ピーター・ゲイブリエルが在籍していた初期のジェネシスは英国情緒をプンプンに漂わせていたプログレ・バンドだった。ソロとなったピーターは、ケイトと親交を持ち86年には「Don't Give Up」のデュエットによるヒット曲も放つ。本作はジェネシスの4作目にあたる名盤であり、ゲイブリエルの七変化のヴォーカルをはじめ、ソングライティングの手法などもケイトに大きな影響を与えているはず。

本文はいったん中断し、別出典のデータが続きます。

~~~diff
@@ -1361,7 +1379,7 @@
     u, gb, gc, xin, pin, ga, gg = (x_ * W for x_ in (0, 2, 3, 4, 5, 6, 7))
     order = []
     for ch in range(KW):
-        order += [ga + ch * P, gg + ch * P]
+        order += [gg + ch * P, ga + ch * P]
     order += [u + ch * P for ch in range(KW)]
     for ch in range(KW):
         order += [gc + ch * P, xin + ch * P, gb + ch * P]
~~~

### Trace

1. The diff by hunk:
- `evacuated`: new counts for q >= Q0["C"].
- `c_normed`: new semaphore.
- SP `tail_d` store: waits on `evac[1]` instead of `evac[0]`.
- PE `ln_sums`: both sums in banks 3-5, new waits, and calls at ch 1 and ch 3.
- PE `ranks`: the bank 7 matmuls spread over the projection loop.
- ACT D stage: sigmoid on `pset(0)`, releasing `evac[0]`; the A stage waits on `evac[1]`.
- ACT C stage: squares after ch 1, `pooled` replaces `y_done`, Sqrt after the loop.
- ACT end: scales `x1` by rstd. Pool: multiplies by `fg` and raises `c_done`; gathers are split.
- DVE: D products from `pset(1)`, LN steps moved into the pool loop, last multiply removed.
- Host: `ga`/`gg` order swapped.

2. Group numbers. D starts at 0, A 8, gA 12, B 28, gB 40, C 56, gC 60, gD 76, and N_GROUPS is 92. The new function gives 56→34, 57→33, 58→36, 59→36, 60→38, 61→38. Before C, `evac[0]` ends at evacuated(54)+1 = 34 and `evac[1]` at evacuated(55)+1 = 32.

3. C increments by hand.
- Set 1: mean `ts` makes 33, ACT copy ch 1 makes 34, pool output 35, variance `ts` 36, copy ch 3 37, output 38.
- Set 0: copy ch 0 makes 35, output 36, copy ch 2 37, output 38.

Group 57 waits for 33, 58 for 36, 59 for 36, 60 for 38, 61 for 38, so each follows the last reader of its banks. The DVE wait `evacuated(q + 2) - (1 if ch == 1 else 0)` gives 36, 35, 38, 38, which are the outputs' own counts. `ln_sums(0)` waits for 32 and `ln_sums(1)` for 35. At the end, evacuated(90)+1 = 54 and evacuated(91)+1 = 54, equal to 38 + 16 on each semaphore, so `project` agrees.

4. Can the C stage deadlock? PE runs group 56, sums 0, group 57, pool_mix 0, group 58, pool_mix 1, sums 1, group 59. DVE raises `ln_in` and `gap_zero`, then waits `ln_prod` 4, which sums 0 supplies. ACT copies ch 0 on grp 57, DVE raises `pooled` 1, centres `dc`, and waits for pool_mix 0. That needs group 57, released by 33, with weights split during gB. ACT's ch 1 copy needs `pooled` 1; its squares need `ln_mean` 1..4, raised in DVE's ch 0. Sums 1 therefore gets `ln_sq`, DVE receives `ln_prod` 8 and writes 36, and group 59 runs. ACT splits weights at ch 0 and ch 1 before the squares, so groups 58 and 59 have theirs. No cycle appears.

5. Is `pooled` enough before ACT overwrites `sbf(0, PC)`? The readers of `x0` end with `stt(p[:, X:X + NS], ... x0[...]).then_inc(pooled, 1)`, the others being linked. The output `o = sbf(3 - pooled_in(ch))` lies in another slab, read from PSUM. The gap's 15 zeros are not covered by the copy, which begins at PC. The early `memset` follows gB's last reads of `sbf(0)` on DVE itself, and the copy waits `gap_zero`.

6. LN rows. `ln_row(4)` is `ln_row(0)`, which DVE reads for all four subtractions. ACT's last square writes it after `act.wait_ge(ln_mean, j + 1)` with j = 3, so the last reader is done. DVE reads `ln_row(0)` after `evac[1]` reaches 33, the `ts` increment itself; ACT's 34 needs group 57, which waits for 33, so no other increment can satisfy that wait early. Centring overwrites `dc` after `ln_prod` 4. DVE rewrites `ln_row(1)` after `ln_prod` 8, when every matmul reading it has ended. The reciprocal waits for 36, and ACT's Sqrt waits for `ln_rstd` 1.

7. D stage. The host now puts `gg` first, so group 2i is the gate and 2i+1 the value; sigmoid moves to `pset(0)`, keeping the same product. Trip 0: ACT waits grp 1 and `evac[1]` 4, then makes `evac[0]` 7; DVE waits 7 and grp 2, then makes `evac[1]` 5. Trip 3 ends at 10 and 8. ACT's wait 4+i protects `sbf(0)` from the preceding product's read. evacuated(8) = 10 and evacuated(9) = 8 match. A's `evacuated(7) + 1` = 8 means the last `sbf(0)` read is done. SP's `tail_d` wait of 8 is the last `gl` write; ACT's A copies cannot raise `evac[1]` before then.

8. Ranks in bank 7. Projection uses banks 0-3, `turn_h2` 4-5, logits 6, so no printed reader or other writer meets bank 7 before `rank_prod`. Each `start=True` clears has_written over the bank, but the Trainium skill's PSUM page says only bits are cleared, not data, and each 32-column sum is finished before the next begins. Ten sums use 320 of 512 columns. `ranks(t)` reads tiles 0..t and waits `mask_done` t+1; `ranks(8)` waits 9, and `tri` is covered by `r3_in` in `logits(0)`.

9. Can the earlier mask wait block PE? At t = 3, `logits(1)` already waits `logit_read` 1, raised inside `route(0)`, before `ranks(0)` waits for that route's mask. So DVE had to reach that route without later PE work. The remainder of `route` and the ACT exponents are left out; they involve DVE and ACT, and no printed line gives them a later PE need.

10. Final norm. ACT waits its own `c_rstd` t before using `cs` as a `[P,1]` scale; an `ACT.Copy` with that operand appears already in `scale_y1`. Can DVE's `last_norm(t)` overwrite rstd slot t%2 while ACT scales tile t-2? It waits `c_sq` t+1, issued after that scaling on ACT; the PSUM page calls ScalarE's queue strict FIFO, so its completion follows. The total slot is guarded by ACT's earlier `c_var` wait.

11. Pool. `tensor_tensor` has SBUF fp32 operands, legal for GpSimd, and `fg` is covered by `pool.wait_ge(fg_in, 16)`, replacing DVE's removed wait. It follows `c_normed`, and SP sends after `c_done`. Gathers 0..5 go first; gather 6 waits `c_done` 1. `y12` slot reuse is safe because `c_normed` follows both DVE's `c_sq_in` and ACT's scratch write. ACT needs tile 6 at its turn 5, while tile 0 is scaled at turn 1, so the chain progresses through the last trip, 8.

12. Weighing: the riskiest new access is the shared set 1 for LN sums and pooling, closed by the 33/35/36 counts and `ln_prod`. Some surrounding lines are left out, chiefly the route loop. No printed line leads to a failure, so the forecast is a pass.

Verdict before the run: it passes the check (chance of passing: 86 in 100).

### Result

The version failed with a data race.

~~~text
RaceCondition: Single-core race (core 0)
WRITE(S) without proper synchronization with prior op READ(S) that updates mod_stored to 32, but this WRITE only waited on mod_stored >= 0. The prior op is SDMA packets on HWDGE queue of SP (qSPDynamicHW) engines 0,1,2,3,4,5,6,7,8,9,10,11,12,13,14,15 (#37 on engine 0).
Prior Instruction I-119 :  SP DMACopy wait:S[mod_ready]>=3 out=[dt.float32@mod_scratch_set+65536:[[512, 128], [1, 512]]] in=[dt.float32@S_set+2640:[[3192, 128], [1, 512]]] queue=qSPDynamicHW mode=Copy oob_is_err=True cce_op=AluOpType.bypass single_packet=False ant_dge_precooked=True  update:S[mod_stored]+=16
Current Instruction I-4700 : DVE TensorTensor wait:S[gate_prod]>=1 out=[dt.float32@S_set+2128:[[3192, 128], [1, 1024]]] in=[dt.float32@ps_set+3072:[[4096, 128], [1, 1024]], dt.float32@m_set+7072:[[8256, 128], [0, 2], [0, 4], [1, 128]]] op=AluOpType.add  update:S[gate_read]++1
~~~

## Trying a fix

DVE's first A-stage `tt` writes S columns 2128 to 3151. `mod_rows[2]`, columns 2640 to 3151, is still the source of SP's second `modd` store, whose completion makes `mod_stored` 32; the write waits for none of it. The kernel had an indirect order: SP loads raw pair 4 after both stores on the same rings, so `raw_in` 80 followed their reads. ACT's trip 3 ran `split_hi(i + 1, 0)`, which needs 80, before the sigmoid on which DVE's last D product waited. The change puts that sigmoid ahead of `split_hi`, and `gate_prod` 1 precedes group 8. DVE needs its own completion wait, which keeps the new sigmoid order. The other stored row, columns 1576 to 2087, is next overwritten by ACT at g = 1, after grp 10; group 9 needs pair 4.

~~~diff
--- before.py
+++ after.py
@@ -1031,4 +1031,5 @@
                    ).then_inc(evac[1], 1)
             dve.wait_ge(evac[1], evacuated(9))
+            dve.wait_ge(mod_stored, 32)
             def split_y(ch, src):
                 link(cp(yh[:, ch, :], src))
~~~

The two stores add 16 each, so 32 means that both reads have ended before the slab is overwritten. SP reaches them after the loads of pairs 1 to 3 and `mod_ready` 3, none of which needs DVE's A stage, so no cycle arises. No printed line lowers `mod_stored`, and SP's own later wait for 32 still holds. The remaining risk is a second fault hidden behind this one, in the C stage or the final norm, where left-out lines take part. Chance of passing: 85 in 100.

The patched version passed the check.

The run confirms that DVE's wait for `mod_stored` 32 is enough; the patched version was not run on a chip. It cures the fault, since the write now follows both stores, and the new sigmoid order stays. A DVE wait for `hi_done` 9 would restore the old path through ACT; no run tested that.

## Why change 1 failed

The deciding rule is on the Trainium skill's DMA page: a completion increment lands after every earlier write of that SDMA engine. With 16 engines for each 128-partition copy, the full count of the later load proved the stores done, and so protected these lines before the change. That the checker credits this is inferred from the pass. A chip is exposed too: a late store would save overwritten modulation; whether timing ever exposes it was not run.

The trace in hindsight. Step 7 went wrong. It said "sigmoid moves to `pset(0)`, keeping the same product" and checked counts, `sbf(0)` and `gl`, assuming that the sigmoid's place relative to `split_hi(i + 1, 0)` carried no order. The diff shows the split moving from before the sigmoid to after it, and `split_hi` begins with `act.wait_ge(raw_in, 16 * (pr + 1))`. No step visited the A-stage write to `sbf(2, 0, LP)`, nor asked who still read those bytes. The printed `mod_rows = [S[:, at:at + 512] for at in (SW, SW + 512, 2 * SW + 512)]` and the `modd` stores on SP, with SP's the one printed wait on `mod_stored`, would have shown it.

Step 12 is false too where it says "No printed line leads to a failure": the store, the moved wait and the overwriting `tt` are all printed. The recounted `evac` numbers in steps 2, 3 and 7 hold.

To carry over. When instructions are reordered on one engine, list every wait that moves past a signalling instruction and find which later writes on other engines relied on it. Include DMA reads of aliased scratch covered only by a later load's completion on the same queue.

ケイト・フォロワーに入れるのは微妙であるが、同じアイリッシュの血が流れるという点では、アーティスティックな部分で共通性がある。特にこの『Universal Mother』というアルバムは、シニードの女性としての母性愛や柔らかな感情を表に出したアルバムであり、ケイトの『愛のかたち』や『センシュアル・ワールド』に近いものがある。「Thank You For Hearing Me」など、癒される曲が並ぶ。
独特の退廃美を漂わす、超美形シンガーのアリソン・ゴールドフラップ率いるエレクトロ・バンドがゴールドフラップ。ルックスは勿論、1作目『フェルトマウンテン』で聴けた田園風景的な世界もどこかケイト・ブッシュを思わせるものがあった。だが、2作目の『ブラックチェリー』からダークでデカダンな世界へとイメージ・チェンジ。3作目『スーパーネイチャー』からのシングルが「Number 1」と「Ooh La La」!